WS-Policy and WS-SecurityPolicy solve the problem of tying code too closely to the security: controlling access to the code is a separate concern from what the code does.  With Policies it is possible to place the security information in a file instead of inside compiled code. So if you decide that a method needs to allow users in the 'Broker' role and not 'Traders' you can make this change in the policyCache.xml file, without having to recompile your code.
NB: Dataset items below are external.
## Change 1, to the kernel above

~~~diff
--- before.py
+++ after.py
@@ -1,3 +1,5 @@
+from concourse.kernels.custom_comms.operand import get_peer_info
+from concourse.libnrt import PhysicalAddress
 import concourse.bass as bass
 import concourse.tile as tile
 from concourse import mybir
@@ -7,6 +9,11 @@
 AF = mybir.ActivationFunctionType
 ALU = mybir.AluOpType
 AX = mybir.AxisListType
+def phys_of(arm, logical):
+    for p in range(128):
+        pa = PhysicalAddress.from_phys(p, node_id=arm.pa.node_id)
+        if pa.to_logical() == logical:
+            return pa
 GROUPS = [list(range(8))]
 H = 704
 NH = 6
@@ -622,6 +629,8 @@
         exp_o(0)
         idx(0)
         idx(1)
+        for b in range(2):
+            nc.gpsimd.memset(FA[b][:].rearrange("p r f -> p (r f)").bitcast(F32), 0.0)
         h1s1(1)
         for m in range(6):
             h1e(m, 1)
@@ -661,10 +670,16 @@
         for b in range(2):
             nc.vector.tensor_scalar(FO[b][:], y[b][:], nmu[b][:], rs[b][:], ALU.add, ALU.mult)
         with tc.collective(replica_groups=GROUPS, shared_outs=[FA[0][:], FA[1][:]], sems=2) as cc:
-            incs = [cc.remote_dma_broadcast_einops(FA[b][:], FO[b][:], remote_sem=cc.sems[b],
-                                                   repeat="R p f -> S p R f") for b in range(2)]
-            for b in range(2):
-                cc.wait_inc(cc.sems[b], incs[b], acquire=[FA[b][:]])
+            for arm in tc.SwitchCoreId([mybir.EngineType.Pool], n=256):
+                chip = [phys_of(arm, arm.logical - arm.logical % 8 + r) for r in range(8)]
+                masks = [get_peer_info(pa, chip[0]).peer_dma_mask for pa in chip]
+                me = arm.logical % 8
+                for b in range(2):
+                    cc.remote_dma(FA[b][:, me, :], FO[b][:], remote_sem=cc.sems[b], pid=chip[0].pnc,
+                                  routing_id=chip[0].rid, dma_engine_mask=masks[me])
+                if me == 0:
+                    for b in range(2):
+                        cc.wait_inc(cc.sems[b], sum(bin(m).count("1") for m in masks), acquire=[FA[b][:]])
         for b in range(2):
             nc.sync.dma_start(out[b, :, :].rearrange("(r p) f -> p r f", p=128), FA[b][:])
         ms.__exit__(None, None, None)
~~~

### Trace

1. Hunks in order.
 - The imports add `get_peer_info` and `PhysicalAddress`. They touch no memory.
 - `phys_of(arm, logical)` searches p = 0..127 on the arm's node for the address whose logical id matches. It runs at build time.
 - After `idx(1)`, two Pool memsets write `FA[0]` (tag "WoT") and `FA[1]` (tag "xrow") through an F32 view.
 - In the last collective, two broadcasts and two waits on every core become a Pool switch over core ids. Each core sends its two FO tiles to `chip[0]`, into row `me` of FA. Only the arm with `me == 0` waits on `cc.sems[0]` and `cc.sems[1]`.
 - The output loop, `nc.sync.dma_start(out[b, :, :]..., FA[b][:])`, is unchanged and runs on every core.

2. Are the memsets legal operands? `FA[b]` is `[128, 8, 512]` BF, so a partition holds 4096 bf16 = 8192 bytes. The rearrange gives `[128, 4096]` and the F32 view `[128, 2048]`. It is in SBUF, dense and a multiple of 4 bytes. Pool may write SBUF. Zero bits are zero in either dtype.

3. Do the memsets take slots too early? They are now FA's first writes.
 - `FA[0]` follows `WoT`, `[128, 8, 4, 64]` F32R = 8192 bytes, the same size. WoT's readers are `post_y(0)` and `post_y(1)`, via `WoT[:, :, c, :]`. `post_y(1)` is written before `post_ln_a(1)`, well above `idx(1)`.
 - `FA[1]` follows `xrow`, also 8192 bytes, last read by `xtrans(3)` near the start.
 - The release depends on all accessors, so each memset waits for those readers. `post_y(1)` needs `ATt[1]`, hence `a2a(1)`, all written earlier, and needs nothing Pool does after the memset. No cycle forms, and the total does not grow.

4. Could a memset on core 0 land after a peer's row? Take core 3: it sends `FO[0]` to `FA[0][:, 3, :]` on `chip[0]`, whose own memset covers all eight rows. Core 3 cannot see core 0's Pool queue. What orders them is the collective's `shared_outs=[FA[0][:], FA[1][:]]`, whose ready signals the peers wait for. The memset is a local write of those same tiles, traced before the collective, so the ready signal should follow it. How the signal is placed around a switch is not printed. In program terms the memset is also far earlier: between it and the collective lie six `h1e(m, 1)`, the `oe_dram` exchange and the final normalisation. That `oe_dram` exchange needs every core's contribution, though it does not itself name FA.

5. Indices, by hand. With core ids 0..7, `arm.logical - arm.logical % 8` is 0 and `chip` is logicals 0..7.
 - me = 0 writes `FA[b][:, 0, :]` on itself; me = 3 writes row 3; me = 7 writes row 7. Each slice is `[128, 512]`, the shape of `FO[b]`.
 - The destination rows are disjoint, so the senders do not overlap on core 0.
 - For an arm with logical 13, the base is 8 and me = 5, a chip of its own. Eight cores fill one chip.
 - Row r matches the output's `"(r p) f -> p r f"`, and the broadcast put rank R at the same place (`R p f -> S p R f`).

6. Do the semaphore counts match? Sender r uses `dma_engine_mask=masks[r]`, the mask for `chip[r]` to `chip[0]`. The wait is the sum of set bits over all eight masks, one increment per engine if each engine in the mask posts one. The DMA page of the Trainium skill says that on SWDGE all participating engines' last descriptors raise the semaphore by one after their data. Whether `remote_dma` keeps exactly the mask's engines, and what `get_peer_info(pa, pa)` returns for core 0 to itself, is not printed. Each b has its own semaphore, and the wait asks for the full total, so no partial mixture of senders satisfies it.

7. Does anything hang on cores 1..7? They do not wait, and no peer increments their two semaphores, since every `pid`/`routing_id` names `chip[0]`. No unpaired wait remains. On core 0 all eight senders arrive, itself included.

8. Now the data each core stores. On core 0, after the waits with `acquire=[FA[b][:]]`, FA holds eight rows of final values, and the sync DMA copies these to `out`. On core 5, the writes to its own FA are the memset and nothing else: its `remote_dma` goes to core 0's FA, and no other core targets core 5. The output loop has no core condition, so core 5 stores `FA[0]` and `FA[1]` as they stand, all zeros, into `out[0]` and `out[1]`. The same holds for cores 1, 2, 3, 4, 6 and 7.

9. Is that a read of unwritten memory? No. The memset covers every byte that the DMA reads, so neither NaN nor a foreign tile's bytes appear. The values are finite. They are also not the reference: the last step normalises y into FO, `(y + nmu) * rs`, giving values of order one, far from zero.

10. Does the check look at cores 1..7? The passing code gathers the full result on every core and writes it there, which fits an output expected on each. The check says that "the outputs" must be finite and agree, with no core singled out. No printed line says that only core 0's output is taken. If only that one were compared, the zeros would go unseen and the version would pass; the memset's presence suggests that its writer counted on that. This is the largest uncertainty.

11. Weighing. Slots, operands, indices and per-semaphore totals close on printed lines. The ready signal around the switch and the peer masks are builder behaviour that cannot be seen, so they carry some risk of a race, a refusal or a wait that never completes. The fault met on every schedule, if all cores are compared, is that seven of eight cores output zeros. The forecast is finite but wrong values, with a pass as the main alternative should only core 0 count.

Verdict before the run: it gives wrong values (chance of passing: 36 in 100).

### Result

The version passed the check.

It took me a while to understand this.  My first attempt at securing web services with WSE was to set the Thread.Principal to a GenericPrincipal object that I created, and then use the [PrincipalPermission(SecurityAction.Demand,Role="Banker")] attribute above my method.  However, with policies, I can set this in a policy file, like:

<wsp:Policy wsu:Id="TradersOnly">
 <Integrity wsp:Usage="wsp:Required"
  xmlns="
http://schemas.xmlsoap.org/ws/2002/12/secext">
  <TokenInfo>
   <SecurityToken>
    <TokenType>UsernameToken</TokenType>
    <Claims>
     <wse:Role value="Traders"
      wse:xmlns="
http://microsoft.com/wse/2003/06"/>
    </Claims>

   </SecurityToken>
  </TokenInfo>
 
</Integrity>
</wsp:Policy>


Now all I need to know is how to get this working with a custom SecurityContext token (or how to achieve the same effect with a custom assertion handler).  In this case the role information is probably not going to be passed in the SOAP message with the SecurityContext token - it will be cached on the server, so I'm not sure how policy will work in this situation.  More study required ...
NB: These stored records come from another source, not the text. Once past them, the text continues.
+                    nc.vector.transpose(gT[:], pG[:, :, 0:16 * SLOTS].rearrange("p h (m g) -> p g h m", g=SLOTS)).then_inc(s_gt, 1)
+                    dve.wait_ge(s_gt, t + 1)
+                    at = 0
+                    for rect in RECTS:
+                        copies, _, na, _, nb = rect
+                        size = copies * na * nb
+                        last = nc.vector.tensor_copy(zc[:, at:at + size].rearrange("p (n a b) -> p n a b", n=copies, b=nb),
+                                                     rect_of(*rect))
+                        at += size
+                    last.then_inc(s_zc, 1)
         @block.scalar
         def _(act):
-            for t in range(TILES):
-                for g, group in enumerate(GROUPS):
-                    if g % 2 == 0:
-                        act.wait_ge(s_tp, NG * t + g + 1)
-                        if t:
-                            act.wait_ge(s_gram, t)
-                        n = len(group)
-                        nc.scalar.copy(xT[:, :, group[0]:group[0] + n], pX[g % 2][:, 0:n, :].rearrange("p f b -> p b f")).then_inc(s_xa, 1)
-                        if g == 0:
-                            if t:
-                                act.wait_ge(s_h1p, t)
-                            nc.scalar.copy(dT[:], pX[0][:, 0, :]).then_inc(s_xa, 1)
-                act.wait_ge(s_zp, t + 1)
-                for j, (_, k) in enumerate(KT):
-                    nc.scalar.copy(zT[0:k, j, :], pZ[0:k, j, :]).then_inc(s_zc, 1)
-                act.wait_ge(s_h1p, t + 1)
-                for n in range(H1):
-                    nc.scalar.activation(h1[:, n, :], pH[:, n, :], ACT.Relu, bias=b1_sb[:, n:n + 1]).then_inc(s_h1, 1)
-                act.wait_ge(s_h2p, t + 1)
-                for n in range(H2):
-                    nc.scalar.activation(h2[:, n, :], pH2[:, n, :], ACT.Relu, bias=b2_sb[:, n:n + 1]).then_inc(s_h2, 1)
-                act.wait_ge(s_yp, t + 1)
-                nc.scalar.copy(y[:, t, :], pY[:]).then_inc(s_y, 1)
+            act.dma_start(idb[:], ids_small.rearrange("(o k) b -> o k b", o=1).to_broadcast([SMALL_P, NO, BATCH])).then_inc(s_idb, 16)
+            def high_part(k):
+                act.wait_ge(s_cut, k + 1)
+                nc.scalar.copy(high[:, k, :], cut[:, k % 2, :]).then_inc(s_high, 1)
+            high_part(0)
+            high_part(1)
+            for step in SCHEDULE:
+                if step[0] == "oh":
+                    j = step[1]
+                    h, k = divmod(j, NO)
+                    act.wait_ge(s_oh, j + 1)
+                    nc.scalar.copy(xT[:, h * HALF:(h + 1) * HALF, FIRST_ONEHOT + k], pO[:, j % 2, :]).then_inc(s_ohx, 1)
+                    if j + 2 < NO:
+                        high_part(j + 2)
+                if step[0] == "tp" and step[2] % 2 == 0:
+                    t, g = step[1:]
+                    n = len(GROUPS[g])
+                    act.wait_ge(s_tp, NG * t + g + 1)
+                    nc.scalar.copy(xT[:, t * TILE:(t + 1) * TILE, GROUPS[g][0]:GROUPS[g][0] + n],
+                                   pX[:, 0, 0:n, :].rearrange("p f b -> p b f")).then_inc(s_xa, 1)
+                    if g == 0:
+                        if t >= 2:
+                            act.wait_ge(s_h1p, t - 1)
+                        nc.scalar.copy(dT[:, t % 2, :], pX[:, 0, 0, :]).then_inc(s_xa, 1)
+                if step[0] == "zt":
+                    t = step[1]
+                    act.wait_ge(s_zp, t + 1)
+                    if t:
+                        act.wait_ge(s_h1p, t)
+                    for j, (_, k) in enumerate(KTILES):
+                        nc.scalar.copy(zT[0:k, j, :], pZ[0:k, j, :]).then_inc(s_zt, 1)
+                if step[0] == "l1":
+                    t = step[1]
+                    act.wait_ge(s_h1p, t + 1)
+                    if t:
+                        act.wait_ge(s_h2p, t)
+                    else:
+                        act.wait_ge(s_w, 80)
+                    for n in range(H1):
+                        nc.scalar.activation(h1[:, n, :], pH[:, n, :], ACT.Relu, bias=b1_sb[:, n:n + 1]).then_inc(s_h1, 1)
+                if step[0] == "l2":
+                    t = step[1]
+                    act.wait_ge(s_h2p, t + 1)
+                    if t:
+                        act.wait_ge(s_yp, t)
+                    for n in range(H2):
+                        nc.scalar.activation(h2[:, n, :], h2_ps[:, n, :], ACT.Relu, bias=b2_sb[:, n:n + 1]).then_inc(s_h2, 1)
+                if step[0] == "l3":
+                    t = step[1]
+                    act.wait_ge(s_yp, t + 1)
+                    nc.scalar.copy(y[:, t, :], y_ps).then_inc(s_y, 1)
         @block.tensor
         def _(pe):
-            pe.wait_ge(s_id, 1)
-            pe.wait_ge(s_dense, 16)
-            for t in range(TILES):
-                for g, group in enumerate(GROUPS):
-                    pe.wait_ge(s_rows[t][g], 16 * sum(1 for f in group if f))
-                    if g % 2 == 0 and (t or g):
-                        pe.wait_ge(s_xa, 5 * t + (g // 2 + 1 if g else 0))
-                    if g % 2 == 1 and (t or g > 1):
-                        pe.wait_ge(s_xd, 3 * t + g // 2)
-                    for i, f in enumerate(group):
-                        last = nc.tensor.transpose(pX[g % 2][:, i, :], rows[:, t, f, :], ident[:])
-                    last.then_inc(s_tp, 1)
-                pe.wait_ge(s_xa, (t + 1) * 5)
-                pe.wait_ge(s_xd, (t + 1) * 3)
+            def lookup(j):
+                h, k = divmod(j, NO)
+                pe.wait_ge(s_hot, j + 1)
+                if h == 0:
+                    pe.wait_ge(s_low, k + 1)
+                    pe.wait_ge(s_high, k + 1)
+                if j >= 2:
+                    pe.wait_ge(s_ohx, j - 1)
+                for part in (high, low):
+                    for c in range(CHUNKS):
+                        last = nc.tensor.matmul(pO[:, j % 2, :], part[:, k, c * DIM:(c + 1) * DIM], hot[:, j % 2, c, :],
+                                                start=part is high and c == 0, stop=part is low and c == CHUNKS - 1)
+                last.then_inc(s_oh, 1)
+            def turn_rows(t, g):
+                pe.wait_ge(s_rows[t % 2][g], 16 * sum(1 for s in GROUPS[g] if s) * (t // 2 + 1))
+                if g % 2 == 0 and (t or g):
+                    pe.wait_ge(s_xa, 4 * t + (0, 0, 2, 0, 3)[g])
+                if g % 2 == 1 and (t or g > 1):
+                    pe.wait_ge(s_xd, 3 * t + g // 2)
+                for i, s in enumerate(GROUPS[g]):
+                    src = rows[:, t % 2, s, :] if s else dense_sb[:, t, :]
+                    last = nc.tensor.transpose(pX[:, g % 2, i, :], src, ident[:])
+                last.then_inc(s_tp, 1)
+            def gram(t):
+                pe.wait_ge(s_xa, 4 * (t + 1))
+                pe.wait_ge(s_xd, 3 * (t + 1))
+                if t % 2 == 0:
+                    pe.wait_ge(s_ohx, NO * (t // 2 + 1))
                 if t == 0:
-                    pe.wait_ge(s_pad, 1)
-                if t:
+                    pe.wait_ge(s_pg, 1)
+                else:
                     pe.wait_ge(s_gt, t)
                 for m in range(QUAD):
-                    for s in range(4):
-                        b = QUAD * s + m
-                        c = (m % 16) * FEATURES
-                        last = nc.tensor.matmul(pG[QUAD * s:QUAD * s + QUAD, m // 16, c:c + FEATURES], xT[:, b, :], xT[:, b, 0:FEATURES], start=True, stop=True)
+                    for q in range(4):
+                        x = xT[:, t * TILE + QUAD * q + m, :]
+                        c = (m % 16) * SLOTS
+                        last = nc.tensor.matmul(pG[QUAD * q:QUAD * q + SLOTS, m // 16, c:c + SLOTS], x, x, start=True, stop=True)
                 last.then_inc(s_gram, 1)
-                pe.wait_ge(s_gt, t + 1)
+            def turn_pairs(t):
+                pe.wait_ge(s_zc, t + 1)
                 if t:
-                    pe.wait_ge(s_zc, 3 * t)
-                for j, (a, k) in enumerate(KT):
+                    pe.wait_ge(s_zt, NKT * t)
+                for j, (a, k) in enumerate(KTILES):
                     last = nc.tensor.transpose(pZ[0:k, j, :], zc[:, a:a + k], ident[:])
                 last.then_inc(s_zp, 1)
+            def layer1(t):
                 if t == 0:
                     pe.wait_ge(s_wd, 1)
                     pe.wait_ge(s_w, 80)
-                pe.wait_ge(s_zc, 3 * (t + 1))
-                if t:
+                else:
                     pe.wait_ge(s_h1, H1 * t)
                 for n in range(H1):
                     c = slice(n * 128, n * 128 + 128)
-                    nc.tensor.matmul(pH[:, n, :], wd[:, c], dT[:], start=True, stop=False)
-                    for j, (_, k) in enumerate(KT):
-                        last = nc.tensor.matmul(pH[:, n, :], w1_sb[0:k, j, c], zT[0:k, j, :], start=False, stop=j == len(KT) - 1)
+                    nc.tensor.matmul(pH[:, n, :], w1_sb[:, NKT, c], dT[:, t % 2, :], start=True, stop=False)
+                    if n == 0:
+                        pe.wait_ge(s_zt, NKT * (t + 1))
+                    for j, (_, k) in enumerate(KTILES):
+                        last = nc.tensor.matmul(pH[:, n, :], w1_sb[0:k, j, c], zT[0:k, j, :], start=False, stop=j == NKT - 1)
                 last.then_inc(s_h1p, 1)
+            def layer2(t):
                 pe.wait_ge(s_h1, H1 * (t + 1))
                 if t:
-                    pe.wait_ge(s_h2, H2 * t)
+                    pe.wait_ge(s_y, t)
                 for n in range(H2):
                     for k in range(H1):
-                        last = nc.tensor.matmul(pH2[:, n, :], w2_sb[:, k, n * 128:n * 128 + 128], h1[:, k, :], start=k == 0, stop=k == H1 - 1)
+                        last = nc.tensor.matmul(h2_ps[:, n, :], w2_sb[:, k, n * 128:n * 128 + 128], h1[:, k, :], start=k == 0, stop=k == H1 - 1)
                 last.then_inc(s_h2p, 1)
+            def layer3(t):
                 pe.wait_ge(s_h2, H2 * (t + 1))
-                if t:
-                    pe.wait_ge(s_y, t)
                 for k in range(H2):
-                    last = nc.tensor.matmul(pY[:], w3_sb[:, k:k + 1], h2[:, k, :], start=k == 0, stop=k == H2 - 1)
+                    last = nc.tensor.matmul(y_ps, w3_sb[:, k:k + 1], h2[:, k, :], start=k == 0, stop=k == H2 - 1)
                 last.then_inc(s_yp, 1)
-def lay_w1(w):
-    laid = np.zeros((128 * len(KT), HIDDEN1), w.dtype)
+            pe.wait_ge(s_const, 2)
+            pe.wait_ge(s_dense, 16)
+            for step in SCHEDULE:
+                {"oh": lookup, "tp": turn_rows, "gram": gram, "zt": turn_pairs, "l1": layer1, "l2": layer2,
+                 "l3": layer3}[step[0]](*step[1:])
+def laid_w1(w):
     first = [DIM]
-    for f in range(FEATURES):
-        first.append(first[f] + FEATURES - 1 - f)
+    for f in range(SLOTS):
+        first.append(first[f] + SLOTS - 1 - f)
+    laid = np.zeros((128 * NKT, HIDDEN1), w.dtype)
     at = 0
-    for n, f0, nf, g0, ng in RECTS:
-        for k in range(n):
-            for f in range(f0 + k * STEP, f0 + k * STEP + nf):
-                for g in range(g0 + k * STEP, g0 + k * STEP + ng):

posted on Tuesday, August 19, 2003 11:29:40 PM (GMT Daylight Time, UTC+01:00)  #   

It's great to see Eric Gunnerson doing some usability testing on the default C# project templates.  He correctly spots that the:

// TODO: Add constructor logic here

Comment in the default C# class is completely useless.  He comes up with a much cleaner version.
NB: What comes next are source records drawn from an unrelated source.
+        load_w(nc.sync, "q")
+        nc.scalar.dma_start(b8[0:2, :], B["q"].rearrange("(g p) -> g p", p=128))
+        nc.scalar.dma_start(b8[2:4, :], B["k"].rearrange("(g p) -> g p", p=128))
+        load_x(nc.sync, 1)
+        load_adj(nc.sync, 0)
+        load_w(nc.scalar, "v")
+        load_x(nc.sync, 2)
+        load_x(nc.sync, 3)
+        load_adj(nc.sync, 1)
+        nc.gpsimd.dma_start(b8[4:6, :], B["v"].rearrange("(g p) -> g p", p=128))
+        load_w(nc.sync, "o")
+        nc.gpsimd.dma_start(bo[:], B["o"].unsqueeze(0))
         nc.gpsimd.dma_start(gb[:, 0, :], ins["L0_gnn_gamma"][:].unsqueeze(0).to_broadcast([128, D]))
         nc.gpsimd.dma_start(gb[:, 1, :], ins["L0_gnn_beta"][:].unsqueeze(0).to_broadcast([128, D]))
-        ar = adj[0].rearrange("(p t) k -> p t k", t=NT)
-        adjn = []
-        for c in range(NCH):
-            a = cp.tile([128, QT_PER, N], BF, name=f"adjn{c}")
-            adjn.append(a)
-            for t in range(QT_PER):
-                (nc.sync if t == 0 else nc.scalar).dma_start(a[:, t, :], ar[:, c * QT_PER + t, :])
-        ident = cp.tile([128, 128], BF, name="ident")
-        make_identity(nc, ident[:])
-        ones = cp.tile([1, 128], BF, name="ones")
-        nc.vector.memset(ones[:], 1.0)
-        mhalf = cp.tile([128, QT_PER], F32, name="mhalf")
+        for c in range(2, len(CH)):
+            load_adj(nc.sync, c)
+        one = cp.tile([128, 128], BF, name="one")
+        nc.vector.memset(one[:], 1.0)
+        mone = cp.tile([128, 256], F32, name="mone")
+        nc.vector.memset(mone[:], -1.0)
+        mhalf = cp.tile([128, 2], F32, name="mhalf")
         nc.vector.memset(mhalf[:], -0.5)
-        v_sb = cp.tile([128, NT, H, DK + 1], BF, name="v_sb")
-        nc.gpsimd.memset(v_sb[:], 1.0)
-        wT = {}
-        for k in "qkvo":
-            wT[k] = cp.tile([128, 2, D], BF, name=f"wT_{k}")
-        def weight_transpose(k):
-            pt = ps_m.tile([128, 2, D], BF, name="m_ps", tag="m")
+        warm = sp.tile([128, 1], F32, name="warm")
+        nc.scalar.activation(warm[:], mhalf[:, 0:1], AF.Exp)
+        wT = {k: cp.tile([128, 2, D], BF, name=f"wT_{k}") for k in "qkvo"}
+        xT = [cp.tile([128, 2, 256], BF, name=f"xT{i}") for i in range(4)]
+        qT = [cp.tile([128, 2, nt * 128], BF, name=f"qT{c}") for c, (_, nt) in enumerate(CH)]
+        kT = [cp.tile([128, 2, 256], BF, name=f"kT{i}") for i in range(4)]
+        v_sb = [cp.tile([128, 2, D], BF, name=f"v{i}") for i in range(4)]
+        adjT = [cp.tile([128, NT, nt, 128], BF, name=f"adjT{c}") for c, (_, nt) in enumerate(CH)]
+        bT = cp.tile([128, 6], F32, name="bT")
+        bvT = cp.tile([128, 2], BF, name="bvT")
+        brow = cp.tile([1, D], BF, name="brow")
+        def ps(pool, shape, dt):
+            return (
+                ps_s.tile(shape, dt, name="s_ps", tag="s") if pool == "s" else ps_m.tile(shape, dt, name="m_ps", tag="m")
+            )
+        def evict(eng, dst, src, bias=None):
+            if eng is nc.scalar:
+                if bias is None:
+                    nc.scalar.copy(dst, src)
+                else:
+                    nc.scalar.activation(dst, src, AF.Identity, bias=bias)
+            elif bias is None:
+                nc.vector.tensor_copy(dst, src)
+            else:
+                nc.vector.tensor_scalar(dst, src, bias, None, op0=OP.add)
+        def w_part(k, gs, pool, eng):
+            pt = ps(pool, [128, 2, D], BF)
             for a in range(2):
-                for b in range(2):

It's also interesting to note how he mentions that the Program Manager role at Microsoft involves persuading the team he works with to implement these ideas.  It's an interesting twist that PM's don't have any official power to force developers to do what they want - they have to argue the case.  As Chris Sells mentions they have 'responsibility with no authority'.  I think it's a good model.

posted on Tuesday, August 19, 2003 10:56:15 PM (GMT Daylight Time, UTC+01:00)  #   
# Monday, August 18, 2003

I know this code has been around for a while, but Craig Andera's 'Last Configuration Handler I'll Ever Need' article is very useful.  He creates a class that implements the IConfigurationSectionHandler interface and uses deserialization to take the config file information and squirt it into a class.  It makes it simple to use a configuration section of a config file as well as making it easy to access these values from a class withoutout having to write any code to hook the class up.  Very nice.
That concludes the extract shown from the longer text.